** Data extract follows **

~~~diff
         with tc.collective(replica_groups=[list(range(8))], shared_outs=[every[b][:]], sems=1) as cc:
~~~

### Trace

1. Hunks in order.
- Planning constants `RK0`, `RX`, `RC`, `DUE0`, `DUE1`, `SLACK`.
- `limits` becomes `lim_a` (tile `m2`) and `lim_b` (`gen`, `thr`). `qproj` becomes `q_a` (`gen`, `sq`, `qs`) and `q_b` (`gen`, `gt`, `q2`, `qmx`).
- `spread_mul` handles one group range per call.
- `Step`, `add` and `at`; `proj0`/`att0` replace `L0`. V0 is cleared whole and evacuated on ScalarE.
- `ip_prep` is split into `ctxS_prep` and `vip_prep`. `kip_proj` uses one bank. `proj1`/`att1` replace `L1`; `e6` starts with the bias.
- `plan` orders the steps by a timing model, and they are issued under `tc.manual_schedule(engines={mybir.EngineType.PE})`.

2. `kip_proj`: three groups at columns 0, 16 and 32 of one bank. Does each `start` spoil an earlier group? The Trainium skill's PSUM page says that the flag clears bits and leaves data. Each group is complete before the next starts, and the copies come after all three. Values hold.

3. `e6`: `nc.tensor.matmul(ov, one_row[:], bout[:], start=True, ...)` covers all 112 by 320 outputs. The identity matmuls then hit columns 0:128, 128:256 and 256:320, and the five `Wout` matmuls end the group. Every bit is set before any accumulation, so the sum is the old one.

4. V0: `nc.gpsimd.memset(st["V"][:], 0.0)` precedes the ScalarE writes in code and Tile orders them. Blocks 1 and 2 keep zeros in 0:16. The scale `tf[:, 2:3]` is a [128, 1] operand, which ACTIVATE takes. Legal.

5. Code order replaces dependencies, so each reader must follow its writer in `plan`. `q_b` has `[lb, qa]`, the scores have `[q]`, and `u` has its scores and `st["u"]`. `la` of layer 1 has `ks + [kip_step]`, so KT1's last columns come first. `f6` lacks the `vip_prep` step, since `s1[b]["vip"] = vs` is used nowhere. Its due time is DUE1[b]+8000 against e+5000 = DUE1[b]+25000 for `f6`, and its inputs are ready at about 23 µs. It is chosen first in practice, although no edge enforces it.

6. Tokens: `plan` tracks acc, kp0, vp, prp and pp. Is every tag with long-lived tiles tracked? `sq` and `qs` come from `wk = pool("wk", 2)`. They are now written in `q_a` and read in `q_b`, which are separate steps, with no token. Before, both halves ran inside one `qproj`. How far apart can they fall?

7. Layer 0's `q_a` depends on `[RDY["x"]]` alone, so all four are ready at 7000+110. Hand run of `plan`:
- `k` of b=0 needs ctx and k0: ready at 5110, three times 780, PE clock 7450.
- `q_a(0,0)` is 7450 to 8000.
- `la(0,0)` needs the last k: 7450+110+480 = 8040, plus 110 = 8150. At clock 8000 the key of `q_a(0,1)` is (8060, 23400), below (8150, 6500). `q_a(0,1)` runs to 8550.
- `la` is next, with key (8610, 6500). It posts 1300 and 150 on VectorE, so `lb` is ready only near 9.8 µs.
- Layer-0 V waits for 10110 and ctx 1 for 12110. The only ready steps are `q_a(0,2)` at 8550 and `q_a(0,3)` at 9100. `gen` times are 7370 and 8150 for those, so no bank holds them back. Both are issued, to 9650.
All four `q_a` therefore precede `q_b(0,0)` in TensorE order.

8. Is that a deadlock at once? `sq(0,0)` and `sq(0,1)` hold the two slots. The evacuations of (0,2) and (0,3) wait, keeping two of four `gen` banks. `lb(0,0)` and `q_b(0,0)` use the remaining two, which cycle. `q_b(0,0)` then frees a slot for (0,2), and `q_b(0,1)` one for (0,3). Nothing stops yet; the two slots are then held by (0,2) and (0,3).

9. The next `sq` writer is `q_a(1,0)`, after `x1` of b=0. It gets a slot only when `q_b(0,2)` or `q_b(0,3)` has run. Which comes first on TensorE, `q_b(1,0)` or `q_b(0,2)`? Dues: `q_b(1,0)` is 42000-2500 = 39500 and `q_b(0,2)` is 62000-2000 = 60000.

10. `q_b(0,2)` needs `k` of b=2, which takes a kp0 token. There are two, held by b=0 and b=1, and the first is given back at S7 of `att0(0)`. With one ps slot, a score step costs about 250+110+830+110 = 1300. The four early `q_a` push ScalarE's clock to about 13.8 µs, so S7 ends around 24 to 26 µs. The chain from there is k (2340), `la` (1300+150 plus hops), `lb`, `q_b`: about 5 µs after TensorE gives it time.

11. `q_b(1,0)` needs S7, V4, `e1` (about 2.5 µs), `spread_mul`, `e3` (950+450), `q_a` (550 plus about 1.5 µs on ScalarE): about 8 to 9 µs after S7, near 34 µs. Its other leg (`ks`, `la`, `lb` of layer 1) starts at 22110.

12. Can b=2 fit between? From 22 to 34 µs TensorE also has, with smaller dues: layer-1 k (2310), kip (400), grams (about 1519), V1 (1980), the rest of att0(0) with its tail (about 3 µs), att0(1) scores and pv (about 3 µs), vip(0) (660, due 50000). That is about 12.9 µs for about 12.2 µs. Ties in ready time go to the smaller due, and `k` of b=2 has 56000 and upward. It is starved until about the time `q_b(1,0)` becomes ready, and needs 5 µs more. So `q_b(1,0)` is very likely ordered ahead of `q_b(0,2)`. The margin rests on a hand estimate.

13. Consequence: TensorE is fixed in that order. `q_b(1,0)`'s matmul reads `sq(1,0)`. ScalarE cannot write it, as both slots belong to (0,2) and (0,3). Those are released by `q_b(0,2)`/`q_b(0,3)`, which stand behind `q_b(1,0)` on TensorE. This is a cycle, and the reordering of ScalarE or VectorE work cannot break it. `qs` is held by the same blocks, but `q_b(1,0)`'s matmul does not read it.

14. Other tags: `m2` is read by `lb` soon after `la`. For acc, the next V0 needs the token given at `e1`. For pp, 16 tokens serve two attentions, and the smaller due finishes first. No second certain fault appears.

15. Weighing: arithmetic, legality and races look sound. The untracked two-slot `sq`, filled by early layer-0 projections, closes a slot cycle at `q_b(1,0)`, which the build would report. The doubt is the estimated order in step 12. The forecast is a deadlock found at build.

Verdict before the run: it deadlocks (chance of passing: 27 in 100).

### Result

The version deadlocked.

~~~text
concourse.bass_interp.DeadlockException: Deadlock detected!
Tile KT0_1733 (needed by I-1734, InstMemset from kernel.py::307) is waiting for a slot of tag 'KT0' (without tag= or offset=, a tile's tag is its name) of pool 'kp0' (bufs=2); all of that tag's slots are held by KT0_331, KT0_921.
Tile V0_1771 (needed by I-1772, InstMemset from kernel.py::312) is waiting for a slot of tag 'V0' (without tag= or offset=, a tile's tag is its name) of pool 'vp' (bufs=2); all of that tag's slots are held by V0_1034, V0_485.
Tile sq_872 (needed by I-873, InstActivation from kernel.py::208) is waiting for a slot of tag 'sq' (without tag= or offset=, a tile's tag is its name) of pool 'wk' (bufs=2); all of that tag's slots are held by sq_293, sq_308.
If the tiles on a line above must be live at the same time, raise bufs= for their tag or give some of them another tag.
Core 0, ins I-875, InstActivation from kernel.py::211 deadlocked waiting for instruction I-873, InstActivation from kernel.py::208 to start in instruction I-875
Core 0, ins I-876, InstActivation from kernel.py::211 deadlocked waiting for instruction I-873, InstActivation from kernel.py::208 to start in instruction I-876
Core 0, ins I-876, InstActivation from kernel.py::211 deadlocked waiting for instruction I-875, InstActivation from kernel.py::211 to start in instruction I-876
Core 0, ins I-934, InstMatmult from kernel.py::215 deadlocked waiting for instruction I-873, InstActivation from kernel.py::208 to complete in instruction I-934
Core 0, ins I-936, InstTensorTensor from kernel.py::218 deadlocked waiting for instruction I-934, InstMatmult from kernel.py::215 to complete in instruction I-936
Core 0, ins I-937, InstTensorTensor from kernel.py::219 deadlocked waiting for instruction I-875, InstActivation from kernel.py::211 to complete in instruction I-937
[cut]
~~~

** End of Data extract **

**About this exercise:** Gather each line from the entries above that includes the word "waiting".

**Answer:**
Tile KT0_1733 (needed by I-1734, InstMemset from kernel.py::307) is waiting for a slot of tag 'KT0' (without tag= or offset=, a tile's tag is its name) of pool 'kp0' (bufs=2); all of that tag's slots are held by KT0_331, KT0_921.
Tile V0_1771 (needed by I-1772, InstMemset from kernel.py::312) is waiting for a slot of tag 'V0' (without tag= or offset=, a tile's tag is its name) of pool 'vp' (bufs=2); all of that tag's slots are held by V0_1034, V0_485.
Tile sq_872 (needed by I-873, InstActivation from kernel.py::208) is waiting for a slot of tag 'sq' (without tag= or offset=, a tile's tag is its name) of pool 'wk' (bufs=2); all of that tag's slots are held by sq_293, sq_308.
Core 0, ins I-875, InstActivation from kernel.py::211 deadlocked waiting for instruction I-873, InstActivation from kernel.py::208 to start in instruction I-875
Core 0, ins I-876, InstActivation from kernel.py::211 deadlocked waiting for instruction I-873, InstActivation from kernel.py::208 to start in instruction I-876
Core 0, ins I-876, InstActivation from kernel.py::211 deadlocked waiting for instruction I-875, InstActivation from kernel.py::211 to start in instruction I-876
Core 0, ins I-934, InstMatmult from kernel.py::215 deadlocked waiting for instruction I-873, InstActivation from kernel.py::208 to complete in instruction I-934
Core 0, ins I-936, InstTensorTensor from kernel.py::218 deadlocked waiting for instruction I-934, InstMatmult from kernel.py::215 to complete in instruction I-936
Core 0, ins I-937, InstTensorTensor from kernel.py::219 deadlocked waiting for instruction I-875, InstActivation from kernel.py::211 to complete in instruction I-937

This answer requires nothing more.